The new ESPN app and ESPN+ streaming service appear to be something of a test for Disney, which plans to launch similar offerings for non-sports content, as well as a warning to cable providers that Disney has a plan should they fail to keep the bundle alive. ESPN admitted that several features not available at launch are under consideration for the future, including pay-per-view events and bundling subscriptions with a similar effort on its website, ESPN Insider.

“We will continue to build the programming portfolio, actively, in the months and years ahead,” ESPN told MarketWatch.

That makes the service that launched Thursday unlikely to move the needle for Disney or consumers, as some investors may have hoped. ESPN is offering a 30-day free trial for consumers who sign up by April 18, and a seven-day free trial for other interested parties

”We’re going to see a niche-sports over-the-top service that allows Disney to learn more about the direct-to-consumer business,” BTIG’s Greenfield said. “If this was about getting tens of millions of subscribers, it would have everything.”
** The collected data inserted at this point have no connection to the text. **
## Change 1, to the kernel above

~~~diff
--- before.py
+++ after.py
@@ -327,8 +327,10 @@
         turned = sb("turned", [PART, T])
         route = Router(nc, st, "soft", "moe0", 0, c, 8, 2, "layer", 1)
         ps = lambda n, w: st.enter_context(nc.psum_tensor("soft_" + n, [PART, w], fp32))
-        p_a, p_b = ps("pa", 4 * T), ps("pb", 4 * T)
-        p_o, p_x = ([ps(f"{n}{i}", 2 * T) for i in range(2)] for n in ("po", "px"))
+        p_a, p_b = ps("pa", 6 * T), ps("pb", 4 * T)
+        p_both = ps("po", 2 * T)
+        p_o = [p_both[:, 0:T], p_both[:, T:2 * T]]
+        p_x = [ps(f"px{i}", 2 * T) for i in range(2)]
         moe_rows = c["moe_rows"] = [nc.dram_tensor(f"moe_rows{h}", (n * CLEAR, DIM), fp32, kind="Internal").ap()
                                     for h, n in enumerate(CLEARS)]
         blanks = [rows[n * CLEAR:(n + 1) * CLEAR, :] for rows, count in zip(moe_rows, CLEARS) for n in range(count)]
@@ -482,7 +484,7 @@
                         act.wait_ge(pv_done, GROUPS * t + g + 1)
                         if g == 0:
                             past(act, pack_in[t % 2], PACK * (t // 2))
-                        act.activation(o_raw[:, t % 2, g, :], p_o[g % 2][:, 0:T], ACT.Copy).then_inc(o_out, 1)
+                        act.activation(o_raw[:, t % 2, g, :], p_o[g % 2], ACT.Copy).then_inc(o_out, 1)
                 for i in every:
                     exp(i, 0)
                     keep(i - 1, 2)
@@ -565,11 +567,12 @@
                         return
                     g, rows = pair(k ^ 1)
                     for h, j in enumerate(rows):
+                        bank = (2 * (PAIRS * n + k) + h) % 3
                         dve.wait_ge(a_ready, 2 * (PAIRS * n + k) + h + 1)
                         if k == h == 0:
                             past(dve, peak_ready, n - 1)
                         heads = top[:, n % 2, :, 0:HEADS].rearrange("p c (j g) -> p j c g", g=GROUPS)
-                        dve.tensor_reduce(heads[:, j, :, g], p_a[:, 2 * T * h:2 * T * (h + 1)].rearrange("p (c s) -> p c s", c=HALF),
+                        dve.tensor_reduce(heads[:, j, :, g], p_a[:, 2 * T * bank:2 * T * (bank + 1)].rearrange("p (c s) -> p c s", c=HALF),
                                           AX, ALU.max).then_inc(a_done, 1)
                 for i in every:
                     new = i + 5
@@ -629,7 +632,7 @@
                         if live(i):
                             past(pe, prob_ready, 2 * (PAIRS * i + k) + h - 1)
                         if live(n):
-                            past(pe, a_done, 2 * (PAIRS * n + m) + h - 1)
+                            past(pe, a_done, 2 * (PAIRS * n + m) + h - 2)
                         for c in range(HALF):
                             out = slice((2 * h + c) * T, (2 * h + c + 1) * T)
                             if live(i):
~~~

When Netflix separated its streaming and DVD-by-mail businesses, the company was not yet producing and distributing its own original content on the streaming service, instead offering mostly older shows and movies that could easily be found on cable or elsewhere. With ESPN+, Disney appears to have something similar to Netflix’s early attempt, with the same potential to be something much different down the line.

Disney stock fell 0.4% after the new service and app launched Thursday. Shares have declined 11.2% in the past year amid concerns about ESPN, while the Dow Jones Industrial Average  — which counts Disney as a component — has increased 17.1%.